LoRA Learns Less and Forgets Less
- URL: http://arxiv.org/abs/2405.09673v1
- Date: Wed, 15 May 2024 19:27:45 GMT
- Title: LoRA Learns Less and Forgets Less
- Authors: Dan Biderman, Jose Gonzalez Ortiz, Jacob Portes, Mansheej Paul, Philip Greengard, Connor Jennings, Daniel King, Sam Havens, Vitaliy Chiley, Jonathan Frankle, Cody Blakeney, John P. Cunningham,
- Abstract summary: Low-Rank Adaptation (LoRA) is a widely-used parameter-efficient finetuning method for large language models.
We compare the performance of LoRA and full finetuning on two target domains, programming and mathematics.

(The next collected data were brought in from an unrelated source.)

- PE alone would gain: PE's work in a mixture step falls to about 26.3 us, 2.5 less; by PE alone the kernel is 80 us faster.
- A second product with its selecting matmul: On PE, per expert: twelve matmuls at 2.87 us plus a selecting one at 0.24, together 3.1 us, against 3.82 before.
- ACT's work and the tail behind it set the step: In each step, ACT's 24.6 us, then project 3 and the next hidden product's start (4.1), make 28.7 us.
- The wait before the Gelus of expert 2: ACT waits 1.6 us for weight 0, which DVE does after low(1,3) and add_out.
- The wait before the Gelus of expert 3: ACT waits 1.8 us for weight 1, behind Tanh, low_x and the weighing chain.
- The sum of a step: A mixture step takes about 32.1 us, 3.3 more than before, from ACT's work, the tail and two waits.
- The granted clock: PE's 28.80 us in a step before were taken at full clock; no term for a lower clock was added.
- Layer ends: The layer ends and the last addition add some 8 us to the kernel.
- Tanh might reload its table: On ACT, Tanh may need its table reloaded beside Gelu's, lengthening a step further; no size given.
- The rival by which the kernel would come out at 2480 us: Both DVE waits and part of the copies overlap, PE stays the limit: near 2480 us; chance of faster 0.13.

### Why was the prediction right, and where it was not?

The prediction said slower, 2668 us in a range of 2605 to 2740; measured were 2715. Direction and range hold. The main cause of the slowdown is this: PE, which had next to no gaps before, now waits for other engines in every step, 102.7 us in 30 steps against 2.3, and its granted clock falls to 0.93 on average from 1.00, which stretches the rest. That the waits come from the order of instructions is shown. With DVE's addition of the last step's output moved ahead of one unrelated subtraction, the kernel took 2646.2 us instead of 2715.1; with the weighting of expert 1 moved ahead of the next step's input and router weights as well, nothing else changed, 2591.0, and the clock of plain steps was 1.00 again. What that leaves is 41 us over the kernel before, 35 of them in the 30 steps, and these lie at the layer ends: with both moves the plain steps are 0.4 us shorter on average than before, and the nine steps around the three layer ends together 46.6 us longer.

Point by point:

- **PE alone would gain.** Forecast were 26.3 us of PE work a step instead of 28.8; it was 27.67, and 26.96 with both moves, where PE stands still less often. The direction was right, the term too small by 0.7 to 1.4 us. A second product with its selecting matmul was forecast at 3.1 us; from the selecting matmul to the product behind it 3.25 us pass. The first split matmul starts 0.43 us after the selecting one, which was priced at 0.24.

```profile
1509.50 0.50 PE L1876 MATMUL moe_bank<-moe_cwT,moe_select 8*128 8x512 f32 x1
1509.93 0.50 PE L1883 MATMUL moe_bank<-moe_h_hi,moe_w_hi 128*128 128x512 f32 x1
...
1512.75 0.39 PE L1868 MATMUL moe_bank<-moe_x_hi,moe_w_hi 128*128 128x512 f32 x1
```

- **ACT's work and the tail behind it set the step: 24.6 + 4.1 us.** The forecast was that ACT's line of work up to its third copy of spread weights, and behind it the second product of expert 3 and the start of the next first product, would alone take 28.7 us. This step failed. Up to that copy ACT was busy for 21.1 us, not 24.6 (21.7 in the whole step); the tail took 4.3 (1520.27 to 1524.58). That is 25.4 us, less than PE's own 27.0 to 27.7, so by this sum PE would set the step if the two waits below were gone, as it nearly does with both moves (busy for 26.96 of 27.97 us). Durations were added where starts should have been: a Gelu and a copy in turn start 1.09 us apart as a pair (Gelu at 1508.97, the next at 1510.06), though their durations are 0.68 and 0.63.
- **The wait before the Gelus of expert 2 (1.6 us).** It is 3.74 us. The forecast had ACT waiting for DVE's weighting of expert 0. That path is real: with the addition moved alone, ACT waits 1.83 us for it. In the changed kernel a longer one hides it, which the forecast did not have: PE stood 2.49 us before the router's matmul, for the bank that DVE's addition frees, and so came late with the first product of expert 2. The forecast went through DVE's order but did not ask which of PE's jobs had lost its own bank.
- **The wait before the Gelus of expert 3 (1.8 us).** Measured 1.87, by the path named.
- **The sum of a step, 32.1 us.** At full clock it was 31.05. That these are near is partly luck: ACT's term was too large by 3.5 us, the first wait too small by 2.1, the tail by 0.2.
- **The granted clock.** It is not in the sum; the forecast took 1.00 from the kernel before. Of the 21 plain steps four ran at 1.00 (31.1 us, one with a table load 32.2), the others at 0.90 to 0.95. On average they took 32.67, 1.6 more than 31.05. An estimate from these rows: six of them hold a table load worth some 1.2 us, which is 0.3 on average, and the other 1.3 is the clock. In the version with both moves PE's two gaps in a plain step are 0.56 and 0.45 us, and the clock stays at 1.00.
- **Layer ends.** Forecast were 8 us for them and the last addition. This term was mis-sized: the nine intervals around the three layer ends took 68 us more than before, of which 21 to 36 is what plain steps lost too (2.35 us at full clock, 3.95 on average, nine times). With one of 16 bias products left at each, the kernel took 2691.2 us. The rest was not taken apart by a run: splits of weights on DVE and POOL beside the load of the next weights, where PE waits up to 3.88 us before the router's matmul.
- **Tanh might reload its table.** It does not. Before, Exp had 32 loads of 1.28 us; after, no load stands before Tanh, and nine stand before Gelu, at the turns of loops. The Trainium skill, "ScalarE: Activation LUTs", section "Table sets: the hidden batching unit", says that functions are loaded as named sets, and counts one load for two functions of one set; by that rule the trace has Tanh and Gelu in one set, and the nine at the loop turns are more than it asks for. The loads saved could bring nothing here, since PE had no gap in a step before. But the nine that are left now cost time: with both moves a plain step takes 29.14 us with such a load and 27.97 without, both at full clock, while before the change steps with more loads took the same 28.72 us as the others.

- Score: 25.09261710396838
- License: http://creativecommons.org/licenses/by/4.0/
- Abstract: Low-Rank Adaptation (LoRA) is a widely-used parameter-efficient finetuning method for large language models. LoRA saves memory by training only low rank perturbations to selected weight matrices. In this work, we compare the performance of LoRA and full finetuning on two target domains, programming and mathematics. We consider both the instruction finetuning ($\approx$100K prompt-response pairs) and continued pretraining ($\approx$10B unstructured tokens) data regimes. Our results show that, in most settings, LoRA substantially underperforms full finetuning. Nevertheless, LoRA exhibits a desirable form of regularization: it better maintains the base model's performance on tasks outside the target domain. We show that LoRA provides stronger regularization compared to common techniques such as weight decay and dropout; it also helps maintain more diverse generations. We show that full finetuning learns perturbations with a rank that is 10-100X greater than typical LoRA configurations, possibly explaining some of the reported gaps. We conclude by proposing best practices for finetuning with LoRA.